The Last Local Church Rate Contest.

1865.—St. Mary's Church had become dilapidated; the tower required new parapets and pinnacles, and general restoration; the north and south aisles were decayed; the roof over the nave was in an unsound state; the walls and roof of the chancel required renewal; the porch had been taken down and required re-building. This work was estimated to cost £2,800. Plans were prepared by Mr. S. Dutton Walker, but only a part of the intended work was carried out. Various deviations were made under the direction of the Vicar, the Rev. G. F. Holcombe, and other plans were prepared and the work was stopped; the Church remained closed for two years; a lawsuit, assize trial, and arbitration followed. A second firm of contractors finished the work.
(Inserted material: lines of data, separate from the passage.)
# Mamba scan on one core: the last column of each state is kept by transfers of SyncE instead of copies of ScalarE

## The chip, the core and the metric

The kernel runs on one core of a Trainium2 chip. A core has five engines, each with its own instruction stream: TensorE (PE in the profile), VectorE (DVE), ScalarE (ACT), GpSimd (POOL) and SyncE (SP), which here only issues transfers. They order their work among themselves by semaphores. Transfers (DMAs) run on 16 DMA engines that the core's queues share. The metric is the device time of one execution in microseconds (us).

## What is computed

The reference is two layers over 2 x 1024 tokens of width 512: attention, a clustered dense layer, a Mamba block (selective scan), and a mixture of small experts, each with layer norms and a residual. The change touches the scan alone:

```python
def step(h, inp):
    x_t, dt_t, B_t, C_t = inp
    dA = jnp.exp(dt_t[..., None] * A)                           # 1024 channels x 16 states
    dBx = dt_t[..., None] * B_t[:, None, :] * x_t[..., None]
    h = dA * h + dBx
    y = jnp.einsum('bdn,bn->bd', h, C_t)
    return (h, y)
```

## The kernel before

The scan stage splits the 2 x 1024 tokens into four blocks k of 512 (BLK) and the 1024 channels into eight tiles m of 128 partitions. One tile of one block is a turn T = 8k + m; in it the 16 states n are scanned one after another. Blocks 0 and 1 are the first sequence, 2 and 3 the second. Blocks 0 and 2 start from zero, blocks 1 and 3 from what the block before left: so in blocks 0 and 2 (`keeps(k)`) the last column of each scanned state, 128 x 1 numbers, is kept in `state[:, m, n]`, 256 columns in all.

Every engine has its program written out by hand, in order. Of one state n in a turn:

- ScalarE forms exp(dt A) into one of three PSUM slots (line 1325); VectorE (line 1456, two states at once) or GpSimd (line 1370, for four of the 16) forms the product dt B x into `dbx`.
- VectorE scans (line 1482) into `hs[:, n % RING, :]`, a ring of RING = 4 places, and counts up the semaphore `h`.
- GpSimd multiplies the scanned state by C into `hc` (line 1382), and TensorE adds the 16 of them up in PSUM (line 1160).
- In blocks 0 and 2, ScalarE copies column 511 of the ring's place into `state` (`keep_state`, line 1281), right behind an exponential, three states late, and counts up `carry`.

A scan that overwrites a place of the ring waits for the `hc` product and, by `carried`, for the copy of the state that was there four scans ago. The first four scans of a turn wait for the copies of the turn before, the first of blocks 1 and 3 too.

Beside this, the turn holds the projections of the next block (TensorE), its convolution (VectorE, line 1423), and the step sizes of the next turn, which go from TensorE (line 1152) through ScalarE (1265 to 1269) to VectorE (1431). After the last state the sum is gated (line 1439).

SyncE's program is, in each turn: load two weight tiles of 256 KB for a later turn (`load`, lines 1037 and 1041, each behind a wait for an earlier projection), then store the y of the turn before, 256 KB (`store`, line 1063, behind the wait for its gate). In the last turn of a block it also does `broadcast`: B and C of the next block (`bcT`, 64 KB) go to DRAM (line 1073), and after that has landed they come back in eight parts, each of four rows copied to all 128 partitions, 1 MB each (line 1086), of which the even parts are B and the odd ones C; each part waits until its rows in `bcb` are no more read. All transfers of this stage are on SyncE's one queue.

Nearly £4,000 was spent in work, commissions, law costs, etc., and still £700 was required to make the church fit for Divine service, and this it was proposed to borrow from the Commissioners of Public Works, to be repaid with interest over twenty years.

Towards the cost of restoration the Duke of Devonshire gave £1,500, the Vicar £400, Mr. S. Morley £100, and other sums, including the foregoing, amounted to £2,536, leaving a large deficiency.

The proposal to make a compulsory Church rate for twenty years met with much opposition. Great dissatisfaction was also expressed at the manner in which the business arrangements had been made, and at the damage done by two years' exposure. A contested polling extending over two days followed, each voter having one vote for £50 of his assessment, and an additional vote for each £25 assessment, not exceeding six votes.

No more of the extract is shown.